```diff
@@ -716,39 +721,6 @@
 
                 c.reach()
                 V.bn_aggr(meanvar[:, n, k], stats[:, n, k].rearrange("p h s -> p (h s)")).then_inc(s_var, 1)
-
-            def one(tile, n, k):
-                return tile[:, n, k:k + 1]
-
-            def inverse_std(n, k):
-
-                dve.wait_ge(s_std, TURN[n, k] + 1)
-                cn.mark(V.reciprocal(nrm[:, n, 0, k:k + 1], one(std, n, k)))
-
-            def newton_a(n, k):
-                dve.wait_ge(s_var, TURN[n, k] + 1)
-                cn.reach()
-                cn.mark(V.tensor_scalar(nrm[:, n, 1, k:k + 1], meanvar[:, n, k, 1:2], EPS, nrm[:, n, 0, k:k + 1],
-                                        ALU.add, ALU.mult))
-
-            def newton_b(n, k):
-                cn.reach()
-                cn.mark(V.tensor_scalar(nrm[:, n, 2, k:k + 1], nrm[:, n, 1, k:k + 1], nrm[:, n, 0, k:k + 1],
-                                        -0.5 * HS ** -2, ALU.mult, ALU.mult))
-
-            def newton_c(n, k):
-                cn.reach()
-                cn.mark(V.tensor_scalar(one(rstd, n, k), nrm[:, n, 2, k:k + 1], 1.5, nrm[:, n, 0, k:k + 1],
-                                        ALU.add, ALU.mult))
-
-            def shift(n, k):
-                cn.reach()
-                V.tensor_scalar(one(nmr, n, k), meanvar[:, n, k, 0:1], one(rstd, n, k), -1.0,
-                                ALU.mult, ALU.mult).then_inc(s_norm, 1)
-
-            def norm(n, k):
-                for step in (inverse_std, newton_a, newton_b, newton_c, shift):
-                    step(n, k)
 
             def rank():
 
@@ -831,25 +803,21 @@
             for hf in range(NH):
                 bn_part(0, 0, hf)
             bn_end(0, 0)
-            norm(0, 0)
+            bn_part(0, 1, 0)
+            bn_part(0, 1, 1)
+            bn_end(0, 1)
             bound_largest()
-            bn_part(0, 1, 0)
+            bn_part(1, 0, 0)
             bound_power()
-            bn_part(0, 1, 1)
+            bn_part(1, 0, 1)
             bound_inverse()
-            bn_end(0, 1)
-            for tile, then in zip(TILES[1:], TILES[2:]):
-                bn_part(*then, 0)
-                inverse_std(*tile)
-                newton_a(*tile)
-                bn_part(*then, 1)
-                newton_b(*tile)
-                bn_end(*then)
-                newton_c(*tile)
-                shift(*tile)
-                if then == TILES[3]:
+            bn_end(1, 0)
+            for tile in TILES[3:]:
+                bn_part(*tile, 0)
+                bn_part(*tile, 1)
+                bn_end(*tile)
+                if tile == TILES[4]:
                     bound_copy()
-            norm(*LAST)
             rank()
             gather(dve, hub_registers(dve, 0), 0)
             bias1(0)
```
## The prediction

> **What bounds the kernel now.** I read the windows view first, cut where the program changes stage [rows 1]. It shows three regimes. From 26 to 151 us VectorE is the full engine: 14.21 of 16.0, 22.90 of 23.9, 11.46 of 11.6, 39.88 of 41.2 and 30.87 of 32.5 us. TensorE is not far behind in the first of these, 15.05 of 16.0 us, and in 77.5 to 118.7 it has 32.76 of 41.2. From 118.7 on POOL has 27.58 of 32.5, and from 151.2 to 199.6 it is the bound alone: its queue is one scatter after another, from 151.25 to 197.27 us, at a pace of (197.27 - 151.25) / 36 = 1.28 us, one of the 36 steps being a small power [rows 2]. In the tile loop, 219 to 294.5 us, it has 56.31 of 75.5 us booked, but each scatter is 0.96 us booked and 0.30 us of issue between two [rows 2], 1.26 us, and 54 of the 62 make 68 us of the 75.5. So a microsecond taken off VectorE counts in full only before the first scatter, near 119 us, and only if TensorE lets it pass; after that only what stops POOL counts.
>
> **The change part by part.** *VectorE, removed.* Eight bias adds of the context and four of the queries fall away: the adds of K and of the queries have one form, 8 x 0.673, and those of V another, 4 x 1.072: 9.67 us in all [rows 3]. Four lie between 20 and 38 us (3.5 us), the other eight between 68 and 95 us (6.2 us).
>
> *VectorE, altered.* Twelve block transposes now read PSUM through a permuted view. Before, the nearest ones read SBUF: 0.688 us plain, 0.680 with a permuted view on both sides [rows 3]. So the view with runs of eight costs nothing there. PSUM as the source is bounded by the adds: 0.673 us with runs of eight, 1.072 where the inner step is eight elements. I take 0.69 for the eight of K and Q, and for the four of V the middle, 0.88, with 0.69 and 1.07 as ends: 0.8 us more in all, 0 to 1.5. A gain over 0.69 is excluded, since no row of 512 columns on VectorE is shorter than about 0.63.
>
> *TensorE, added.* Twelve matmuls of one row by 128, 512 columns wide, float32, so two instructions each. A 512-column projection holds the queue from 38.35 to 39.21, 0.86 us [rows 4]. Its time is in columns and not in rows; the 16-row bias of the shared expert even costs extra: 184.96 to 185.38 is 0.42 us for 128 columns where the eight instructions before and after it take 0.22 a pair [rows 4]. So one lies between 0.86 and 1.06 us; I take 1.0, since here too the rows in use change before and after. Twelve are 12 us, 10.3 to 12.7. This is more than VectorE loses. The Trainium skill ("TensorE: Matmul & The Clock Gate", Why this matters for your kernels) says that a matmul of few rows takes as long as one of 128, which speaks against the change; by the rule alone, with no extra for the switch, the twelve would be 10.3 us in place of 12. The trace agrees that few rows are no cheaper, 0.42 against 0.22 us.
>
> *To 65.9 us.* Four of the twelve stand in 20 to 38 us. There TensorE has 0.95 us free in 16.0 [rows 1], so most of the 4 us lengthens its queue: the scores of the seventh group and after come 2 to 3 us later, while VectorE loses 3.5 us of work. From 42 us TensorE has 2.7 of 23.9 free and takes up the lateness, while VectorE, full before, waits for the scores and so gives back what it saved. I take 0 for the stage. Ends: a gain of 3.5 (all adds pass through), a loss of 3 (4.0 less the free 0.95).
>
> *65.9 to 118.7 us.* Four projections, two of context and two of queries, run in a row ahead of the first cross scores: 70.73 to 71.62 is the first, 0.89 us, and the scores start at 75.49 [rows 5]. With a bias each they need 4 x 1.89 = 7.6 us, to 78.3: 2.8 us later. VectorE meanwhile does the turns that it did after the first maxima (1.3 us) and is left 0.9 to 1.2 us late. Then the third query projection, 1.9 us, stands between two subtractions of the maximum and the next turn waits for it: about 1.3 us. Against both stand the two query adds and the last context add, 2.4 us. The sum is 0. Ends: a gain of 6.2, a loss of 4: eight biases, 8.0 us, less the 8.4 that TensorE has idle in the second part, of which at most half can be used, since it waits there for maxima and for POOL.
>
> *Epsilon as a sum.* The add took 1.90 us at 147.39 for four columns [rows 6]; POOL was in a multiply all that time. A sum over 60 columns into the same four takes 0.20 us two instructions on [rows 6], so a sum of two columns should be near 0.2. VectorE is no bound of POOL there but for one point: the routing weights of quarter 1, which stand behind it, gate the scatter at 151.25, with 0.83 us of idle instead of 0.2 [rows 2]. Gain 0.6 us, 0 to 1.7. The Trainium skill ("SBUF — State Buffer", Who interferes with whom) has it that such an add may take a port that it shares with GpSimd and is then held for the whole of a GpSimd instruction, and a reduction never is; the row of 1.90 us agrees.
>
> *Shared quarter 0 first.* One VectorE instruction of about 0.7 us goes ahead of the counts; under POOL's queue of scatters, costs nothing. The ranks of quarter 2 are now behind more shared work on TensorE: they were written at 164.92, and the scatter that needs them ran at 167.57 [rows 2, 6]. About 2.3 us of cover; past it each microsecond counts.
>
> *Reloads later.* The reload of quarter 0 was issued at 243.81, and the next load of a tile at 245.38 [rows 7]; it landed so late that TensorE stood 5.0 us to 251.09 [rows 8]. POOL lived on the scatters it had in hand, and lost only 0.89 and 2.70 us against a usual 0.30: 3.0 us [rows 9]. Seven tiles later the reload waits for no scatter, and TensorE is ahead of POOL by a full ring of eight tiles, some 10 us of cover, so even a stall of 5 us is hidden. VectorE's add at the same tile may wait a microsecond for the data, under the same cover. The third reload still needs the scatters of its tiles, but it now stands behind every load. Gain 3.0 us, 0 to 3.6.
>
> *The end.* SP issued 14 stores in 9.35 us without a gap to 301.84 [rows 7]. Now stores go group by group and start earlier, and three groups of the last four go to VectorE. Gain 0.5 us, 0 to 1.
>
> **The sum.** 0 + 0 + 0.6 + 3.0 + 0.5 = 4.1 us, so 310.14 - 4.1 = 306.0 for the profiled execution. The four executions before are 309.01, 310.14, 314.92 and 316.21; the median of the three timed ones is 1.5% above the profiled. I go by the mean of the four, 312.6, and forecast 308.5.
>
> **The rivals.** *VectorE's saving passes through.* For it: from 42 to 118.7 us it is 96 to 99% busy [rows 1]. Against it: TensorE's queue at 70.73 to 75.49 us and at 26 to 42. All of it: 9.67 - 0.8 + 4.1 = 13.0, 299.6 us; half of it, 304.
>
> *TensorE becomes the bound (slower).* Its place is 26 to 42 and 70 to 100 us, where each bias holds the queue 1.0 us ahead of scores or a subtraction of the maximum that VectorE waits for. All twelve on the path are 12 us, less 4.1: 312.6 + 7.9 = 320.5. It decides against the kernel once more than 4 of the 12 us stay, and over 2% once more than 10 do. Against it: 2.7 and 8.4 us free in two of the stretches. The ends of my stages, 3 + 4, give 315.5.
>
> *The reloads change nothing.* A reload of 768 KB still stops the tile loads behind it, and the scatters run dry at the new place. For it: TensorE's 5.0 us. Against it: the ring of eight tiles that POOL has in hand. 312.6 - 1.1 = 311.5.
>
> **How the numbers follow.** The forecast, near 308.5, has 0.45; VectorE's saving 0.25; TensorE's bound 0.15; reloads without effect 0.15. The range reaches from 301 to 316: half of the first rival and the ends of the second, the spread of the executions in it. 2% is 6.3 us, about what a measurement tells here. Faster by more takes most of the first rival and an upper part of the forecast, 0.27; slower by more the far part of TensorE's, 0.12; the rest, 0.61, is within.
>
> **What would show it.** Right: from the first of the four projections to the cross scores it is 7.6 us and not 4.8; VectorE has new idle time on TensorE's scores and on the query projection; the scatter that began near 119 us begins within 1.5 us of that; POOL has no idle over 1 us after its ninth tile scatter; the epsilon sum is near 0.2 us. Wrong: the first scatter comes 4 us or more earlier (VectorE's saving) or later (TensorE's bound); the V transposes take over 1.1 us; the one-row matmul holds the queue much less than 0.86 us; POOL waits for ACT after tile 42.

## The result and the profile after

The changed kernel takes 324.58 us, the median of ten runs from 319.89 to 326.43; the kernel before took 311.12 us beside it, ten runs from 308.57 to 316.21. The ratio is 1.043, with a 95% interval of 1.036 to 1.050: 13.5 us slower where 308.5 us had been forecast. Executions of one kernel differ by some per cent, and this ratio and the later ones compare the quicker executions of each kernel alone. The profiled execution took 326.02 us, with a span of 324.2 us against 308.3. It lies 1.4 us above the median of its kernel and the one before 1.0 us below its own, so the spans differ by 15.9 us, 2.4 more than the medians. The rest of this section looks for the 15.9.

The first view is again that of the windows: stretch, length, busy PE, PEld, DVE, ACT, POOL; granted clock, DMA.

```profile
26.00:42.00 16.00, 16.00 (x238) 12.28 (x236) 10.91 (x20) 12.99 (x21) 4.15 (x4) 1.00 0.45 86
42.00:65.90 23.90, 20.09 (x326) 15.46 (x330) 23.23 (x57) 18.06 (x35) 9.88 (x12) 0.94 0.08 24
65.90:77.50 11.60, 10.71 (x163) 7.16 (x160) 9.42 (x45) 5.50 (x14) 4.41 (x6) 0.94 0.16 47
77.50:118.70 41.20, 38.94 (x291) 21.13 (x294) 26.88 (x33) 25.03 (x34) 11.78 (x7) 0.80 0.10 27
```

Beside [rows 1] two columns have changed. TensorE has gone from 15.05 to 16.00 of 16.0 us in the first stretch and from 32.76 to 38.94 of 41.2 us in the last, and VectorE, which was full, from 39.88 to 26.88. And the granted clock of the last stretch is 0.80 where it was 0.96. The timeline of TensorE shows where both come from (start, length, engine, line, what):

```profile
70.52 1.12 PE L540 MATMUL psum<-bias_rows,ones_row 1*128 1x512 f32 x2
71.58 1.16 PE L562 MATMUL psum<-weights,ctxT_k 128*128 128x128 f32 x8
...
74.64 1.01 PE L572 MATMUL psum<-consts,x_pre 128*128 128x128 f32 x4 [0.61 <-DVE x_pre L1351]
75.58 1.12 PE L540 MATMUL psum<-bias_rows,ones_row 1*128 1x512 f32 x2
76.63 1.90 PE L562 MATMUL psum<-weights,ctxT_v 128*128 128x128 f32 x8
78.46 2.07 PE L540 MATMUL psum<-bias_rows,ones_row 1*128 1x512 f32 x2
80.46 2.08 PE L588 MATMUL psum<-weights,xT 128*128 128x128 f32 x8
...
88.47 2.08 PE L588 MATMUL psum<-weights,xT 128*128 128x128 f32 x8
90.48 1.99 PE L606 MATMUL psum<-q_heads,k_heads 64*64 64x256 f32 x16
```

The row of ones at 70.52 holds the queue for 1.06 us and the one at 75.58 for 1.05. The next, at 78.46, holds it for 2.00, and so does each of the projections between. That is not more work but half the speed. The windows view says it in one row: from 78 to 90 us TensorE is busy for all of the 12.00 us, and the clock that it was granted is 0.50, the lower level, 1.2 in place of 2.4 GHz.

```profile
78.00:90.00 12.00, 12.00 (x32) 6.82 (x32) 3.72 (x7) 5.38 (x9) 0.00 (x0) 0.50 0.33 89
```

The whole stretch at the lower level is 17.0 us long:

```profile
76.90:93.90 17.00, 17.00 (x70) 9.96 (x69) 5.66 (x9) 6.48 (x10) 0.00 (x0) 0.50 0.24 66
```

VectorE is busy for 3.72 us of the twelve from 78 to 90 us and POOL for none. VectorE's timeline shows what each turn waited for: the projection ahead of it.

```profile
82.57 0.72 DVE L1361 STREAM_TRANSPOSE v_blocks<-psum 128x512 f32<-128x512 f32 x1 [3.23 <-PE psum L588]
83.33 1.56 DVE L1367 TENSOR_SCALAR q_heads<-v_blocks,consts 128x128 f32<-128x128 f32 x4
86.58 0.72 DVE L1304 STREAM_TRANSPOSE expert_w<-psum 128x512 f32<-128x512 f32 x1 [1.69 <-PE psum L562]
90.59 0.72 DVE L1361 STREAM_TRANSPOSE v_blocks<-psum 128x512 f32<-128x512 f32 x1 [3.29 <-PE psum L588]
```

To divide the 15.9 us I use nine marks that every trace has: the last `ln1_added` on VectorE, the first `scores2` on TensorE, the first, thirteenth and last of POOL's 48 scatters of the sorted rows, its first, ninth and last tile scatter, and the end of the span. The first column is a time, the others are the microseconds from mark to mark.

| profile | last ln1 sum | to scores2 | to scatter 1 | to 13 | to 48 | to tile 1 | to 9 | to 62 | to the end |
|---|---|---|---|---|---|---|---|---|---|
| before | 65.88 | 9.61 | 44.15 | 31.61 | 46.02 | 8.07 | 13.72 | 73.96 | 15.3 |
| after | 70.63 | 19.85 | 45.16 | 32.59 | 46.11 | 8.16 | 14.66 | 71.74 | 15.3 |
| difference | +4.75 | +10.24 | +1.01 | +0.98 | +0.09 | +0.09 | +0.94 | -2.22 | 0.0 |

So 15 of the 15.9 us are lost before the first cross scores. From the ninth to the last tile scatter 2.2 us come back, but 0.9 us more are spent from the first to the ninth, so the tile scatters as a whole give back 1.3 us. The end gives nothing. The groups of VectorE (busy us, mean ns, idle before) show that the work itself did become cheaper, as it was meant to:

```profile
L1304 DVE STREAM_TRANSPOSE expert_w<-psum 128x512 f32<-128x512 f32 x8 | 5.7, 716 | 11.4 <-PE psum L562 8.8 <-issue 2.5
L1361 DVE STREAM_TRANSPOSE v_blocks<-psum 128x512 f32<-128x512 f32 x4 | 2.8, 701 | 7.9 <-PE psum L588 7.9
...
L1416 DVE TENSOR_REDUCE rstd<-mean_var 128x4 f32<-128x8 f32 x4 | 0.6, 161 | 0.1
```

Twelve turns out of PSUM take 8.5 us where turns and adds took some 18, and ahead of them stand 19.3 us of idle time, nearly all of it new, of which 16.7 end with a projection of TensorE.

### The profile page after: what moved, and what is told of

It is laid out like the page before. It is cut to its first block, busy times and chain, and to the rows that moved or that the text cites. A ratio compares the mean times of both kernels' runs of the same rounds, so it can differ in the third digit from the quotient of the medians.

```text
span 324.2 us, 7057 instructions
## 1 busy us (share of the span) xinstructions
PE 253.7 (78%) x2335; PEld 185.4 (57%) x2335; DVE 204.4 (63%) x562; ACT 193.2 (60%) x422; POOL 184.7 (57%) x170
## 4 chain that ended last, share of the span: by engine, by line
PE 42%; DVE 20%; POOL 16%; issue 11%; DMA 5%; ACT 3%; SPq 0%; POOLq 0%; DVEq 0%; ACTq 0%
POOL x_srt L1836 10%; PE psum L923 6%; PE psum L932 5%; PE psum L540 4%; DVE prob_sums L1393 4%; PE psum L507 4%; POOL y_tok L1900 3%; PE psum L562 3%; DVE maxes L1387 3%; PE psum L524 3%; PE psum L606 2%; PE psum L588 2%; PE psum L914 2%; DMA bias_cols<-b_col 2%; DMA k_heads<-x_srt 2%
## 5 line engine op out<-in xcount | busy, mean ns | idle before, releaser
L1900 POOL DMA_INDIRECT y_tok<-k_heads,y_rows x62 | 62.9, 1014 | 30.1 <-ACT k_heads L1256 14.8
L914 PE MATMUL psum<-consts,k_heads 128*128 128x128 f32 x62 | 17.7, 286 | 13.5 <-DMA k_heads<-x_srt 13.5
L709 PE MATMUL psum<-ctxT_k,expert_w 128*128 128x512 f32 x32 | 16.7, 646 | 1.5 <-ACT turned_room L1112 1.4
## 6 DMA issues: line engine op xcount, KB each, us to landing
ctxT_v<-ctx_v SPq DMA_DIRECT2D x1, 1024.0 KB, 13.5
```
■ ■ ■ ■ ■ ■ ■
The answer must be every line of the entries that includes the word "whole".

Written solution
> *Epsilon as a sum.* The add took 1.90 us at 147.39 for four columns [rows 6]; POOL was in a multiply all that time. A sum over 60 columns into the same four takes 0.20 us two instructions on [rows 6], so a sum of two columns should be near 0.2. VectorE is no bound of POOL there but for one point: the routing weights of quarter 1, which stand behind it, gate the scatter at 151.25, with 0.83 us of idle instead of 0.2 [rows 2]. Gain 0.6 us, 0 to 1.7. The Trainium skill ("SBUF — State Buffer", Who interferes with whom) has it that such an add may take a port that it shares with GpSimd and is then held for the whole of a GpSimd instruction, and a reduction never is; the row of 1.90 us agrees.
The whole stretch at the lower level is 17.0 us long:
So 15 of the 15.9 us are lost before the first cross scores. From the ninth to the last tile scatter 2.2 us come back, but 0.9 us more are spent from the first to the ninth, so the tile scatters as a whole give back 1.3 us. The end gives nothing. The groups of VectorE (busy us, mean ns, idle before) show that the work itself did become cheaper, as it was meant to:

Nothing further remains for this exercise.